From the records below, return every line containing the word "DENS".

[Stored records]
====

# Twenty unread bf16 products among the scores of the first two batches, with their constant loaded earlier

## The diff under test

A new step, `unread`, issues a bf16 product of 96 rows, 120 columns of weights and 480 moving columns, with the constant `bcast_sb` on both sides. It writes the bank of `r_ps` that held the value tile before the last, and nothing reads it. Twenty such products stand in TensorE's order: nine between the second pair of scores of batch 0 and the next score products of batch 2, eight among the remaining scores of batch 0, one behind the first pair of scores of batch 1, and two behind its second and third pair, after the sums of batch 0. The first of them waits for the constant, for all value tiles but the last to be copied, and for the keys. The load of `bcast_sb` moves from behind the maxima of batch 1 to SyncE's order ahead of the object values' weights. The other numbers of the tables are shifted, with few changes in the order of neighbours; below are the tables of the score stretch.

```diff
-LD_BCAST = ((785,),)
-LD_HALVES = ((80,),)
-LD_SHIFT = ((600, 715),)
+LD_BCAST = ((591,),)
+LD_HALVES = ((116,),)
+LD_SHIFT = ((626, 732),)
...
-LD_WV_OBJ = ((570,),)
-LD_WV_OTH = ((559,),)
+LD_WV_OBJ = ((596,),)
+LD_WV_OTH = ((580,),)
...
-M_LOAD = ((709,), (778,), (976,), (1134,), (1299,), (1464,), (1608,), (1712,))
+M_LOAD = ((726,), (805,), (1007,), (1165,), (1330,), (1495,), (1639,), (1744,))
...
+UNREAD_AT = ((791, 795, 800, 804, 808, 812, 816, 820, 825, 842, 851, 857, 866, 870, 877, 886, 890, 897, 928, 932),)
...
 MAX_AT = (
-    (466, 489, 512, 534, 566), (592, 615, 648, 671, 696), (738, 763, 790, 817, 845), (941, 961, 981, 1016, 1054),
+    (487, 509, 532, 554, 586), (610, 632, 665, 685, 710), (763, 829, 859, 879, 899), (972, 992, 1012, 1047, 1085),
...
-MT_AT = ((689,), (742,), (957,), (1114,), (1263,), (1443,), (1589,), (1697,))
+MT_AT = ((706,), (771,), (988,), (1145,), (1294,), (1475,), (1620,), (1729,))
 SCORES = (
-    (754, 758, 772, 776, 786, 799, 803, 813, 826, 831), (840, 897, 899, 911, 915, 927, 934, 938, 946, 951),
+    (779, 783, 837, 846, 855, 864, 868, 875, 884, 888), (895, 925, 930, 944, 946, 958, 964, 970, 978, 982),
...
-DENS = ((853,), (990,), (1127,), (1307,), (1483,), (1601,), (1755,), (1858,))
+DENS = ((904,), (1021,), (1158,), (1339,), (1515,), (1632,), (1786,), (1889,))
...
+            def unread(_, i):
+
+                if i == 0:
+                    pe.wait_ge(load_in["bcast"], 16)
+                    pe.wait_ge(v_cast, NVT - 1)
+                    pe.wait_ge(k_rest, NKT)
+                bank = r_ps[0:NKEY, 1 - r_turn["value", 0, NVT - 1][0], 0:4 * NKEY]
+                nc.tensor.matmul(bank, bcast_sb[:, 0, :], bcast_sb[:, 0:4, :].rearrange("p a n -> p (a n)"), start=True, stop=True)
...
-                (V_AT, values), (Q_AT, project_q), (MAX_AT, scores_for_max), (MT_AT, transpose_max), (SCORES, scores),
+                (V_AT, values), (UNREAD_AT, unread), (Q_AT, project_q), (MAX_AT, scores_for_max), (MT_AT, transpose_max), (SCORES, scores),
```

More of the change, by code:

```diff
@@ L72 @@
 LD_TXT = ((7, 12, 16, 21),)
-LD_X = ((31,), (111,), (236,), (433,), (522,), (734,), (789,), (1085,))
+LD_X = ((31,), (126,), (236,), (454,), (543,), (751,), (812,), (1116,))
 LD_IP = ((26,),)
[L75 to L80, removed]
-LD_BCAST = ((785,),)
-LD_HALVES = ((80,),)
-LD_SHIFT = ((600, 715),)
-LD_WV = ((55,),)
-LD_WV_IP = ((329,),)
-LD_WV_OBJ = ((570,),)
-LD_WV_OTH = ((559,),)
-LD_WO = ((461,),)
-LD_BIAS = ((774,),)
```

====

**SOLUTION:**
-DENS = ((853,), (990,), (1127,), (1307,), (1483,), (1601,), (1755,), (1858,))
+DENS = ((904,), (1021,), (1158,), (1339,), (1515,), (1632,), (1786,), (1889,))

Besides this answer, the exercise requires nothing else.